# Work to complete
From the records below, print exactly the lines starting at the one containing "of b=0 remains." and ending at the one containing "7. Phase A, first trips.", ends included, and nothing else.

(Recorded data)
<<<<

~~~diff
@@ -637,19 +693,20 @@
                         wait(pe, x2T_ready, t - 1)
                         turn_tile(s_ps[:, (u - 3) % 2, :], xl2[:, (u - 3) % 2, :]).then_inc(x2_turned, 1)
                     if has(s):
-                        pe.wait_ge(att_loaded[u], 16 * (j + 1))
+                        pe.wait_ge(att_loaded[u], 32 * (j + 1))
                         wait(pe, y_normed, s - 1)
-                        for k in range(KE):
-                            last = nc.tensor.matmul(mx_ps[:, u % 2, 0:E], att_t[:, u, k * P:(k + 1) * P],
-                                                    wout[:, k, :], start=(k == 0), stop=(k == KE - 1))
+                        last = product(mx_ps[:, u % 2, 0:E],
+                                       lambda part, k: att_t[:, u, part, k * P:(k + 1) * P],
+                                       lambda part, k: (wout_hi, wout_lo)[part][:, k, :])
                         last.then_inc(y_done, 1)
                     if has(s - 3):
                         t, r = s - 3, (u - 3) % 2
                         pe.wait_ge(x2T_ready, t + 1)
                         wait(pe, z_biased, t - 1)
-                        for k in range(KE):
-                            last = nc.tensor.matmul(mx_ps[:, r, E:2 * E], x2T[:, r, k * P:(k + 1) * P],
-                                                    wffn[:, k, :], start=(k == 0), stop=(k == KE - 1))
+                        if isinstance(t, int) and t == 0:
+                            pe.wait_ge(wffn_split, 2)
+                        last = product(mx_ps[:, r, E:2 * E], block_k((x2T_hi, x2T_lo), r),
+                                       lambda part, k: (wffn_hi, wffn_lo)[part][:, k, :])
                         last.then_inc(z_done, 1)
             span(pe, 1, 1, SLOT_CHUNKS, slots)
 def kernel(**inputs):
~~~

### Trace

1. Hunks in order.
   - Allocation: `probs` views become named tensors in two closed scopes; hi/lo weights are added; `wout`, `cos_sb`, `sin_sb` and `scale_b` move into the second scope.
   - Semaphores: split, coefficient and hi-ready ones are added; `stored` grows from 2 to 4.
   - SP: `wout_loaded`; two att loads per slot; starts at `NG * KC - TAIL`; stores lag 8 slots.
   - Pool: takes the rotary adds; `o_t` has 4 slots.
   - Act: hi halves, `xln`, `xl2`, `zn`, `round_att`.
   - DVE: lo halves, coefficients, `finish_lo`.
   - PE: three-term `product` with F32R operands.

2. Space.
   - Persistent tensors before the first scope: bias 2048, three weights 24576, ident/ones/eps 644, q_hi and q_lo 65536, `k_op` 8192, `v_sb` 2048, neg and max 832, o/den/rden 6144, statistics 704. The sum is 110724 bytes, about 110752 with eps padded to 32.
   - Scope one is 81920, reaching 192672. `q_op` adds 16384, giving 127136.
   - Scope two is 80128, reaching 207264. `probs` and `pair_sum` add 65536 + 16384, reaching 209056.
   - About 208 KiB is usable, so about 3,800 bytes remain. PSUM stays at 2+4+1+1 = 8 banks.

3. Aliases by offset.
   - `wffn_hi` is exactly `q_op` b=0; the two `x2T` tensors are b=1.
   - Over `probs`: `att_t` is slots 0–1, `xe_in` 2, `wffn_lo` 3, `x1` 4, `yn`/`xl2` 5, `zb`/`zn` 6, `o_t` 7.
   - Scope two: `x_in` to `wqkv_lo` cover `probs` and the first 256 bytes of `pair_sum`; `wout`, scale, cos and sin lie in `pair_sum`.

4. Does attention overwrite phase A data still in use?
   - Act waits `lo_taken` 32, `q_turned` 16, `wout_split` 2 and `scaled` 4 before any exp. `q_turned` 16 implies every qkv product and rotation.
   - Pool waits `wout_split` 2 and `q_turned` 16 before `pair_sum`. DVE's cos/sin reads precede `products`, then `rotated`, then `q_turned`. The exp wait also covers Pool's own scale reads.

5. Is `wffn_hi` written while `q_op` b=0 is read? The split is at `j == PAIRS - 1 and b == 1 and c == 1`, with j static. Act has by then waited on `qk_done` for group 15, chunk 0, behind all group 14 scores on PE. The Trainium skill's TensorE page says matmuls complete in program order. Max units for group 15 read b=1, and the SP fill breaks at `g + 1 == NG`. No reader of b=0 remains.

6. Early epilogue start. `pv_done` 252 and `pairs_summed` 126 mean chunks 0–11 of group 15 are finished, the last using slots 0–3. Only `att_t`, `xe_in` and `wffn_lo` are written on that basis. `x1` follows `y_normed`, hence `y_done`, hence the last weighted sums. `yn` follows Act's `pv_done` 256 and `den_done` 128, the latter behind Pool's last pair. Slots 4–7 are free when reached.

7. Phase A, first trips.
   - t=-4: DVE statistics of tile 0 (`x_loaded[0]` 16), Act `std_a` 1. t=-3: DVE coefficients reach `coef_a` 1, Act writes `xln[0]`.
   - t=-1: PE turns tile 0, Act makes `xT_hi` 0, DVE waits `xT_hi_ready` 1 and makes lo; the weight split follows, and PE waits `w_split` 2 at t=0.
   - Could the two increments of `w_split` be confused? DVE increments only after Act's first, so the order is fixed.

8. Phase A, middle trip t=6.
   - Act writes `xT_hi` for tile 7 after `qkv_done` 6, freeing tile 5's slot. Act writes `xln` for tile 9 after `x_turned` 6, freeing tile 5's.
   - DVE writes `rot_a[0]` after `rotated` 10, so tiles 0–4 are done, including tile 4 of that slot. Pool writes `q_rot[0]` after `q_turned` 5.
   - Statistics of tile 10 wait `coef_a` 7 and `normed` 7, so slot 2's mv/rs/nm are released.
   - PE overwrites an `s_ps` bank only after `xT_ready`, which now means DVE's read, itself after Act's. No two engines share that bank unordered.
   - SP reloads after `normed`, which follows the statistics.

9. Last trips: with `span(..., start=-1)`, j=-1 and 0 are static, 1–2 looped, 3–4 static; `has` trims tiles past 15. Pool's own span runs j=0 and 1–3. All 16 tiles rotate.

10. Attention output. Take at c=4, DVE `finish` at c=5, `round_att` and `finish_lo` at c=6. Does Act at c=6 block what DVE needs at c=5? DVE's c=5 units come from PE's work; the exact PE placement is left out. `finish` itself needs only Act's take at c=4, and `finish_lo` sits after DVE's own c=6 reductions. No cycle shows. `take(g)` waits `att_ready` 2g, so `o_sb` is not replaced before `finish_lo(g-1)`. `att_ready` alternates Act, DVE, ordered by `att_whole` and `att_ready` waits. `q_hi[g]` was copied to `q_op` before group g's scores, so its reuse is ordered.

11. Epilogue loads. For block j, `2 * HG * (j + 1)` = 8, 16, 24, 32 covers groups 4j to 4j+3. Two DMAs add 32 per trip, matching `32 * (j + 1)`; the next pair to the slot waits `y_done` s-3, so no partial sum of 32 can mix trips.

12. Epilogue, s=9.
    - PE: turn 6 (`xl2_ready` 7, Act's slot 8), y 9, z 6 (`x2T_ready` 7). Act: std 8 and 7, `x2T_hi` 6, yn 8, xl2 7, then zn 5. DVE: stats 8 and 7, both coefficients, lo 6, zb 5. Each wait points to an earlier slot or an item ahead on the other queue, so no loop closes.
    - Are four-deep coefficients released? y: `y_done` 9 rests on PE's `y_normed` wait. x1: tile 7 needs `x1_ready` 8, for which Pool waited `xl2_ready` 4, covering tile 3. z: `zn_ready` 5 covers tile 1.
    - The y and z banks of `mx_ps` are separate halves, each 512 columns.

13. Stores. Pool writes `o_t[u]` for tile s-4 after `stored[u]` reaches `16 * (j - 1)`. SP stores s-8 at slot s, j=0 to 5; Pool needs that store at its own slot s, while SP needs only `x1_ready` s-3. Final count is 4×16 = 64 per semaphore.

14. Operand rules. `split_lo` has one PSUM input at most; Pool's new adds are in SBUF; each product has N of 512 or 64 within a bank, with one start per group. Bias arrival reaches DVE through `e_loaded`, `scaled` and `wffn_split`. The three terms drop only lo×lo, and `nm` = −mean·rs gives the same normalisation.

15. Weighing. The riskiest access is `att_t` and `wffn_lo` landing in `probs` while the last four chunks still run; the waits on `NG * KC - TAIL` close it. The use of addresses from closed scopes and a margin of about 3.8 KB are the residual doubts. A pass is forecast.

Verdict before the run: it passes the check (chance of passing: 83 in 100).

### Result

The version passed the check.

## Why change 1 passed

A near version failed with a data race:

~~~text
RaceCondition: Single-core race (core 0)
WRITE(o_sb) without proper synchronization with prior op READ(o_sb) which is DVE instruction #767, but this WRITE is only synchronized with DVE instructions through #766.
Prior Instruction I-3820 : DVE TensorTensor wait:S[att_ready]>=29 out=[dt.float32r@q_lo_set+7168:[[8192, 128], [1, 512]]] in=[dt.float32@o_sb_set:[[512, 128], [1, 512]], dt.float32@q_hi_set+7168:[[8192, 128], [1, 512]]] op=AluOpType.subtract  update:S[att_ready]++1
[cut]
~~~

>>>>
<<<<

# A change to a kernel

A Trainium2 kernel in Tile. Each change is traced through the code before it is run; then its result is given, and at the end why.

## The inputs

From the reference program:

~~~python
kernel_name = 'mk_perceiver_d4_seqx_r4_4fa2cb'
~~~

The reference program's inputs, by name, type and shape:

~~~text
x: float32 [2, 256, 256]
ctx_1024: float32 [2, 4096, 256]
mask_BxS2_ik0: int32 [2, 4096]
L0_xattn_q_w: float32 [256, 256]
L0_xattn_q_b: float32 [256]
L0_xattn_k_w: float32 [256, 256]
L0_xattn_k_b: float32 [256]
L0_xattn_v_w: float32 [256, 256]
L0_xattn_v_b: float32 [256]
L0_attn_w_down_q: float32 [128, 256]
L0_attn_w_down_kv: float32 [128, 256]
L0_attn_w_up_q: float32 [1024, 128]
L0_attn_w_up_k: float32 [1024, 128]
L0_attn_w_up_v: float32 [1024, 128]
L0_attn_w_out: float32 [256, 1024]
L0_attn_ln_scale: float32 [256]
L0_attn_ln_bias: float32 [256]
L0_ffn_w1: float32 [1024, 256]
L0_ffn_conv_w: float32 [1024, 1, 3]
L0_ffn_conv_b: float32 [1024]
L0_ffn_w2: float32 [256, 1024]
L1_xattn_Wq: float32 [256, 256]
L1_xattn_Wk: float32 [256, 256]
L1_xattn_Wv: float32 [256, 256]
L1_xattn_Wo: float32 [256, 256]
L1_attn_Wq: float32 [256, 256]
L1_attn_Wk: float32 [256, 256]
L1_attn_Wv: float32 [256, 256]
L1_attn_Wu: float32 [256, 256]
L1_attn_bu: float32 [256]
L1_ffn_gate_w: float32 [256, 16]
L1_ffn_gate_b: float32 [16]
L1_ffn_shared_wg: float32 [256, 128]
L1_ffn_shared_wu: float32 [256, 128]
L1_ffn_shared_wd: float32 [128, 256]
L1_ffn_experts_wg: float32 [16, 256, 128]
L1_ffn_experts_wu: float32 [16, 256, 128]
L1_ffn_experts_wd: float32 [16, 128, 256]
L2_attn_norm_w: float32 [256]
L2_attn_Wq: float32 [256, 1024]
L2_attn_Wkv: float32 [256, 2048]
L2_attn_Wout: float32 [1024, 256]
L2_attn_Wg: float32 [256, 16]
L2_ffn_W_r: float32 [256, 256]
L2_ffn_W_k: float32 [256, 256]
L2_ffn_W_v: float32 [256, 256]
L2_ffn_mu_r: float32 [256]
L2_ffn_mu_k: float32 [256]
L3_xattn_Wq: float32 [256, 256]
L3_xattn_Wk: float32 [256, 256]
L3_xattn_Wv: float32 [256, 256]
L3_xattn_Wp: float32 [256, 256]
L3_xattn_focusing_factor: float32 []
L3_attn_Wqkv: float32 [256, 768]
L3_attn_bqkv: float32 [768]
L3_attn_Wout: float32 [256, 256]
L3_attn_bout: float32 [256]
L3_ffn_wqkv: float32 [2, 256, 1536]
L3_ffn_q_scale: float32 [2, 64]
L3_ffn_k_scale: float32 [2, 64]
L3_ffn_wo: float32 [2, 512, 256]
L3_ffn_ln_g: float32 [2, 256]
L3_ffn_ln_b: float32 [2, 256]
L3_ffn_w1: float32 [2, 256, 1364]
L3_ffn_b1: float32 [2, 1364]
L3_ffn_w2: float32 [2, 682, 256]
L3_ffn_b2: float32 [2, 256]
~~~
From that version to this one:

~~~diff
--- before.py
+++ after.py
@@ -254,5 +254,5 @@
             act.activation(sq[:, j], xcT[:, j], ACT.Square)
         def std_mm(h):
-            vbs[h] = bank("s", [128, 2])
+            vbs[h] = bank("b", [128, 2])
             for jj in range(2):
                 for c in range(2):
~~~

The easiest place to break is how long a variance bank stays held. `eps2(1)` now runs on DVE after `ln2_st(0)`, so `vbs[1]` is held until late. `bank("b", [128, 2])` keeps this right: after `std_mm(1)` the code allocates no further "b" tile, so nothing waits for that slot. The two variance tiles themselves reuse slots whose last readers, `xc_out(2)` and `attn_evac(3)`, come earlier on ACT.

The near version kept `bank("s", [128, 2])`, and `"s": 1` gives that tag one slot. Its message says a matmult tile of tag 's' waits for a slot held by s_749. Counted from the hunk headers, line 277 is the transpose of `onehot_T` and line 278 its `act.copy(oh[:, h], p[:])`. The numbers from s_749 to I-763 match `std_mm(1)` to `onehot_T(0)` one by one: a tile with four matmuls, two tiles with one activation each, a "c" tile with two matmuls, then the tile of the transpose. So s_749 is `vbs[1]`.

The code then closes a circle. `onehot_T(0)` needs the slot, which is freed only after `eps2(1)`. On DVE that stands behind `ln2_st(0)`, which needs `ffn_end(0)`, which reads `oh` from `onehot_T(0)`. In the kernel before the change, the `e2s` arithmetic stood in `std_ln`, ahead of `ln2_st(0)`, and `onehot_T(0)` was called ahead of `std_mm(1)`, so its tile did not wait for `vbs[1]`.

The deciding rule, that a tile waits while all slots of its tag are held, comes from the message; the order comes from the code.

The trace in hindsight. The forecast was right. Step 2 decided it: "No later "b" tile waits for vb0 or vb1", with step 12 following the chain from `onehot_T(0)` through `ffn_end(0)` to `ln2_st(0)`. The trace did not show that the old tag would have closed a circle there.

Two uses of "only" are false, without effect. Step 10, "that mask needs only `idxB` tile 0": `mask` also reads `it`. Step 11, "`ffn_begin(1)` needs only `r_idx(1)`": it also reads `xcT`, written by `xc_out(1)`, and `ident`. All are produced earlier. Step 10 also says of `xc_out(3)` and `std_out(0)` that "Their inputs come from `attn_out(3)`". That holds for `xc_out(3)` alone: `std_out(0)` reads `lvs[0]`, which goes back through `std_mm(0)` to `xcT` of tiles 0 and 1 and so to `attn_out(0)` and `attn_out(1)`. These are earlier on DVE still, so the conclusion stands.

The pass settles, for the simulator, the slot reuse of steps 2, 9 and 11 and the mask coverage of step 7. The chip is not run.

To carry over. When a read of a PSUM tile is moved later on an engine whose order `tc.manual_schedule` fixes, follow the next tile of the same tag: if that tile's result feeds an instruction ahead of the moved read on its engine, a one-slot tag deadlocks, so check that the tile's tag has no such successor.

>>>>

# Output of the exercise
5. Is `wffn_hi` written while `q_op` b=0 is read? The split is at `j == PAIRS - 1 and b == 1 and c == 1`, with j static. Act has by then waited on `qk_done` for group 15, chunk 0, behind all group 14 scores on PE. The Trainium skill's TensorE page says matmuls complete in program order. Max units for group 15 read b=1, and the SP fill breaks at `g + 1 == NG`. No reader of b=0 remains.

6. Early epilogue start. `pv_done` 252 and `pairs_summed` 126 mean chunks 0–11 of group 15 are finished, the last using slots 0–3. Only `att_t`, `xe_in` and `wffn_lo` are written on that basis. `x1` follows `y_normed`, hence `y_done`, hence the last weighted sums. `yn` follows Act's `pv_done` 256 and `den_done` 128, the latter behind Pool's last pair. Slots 4–7 are free when reached.

7. Phase A, first trips.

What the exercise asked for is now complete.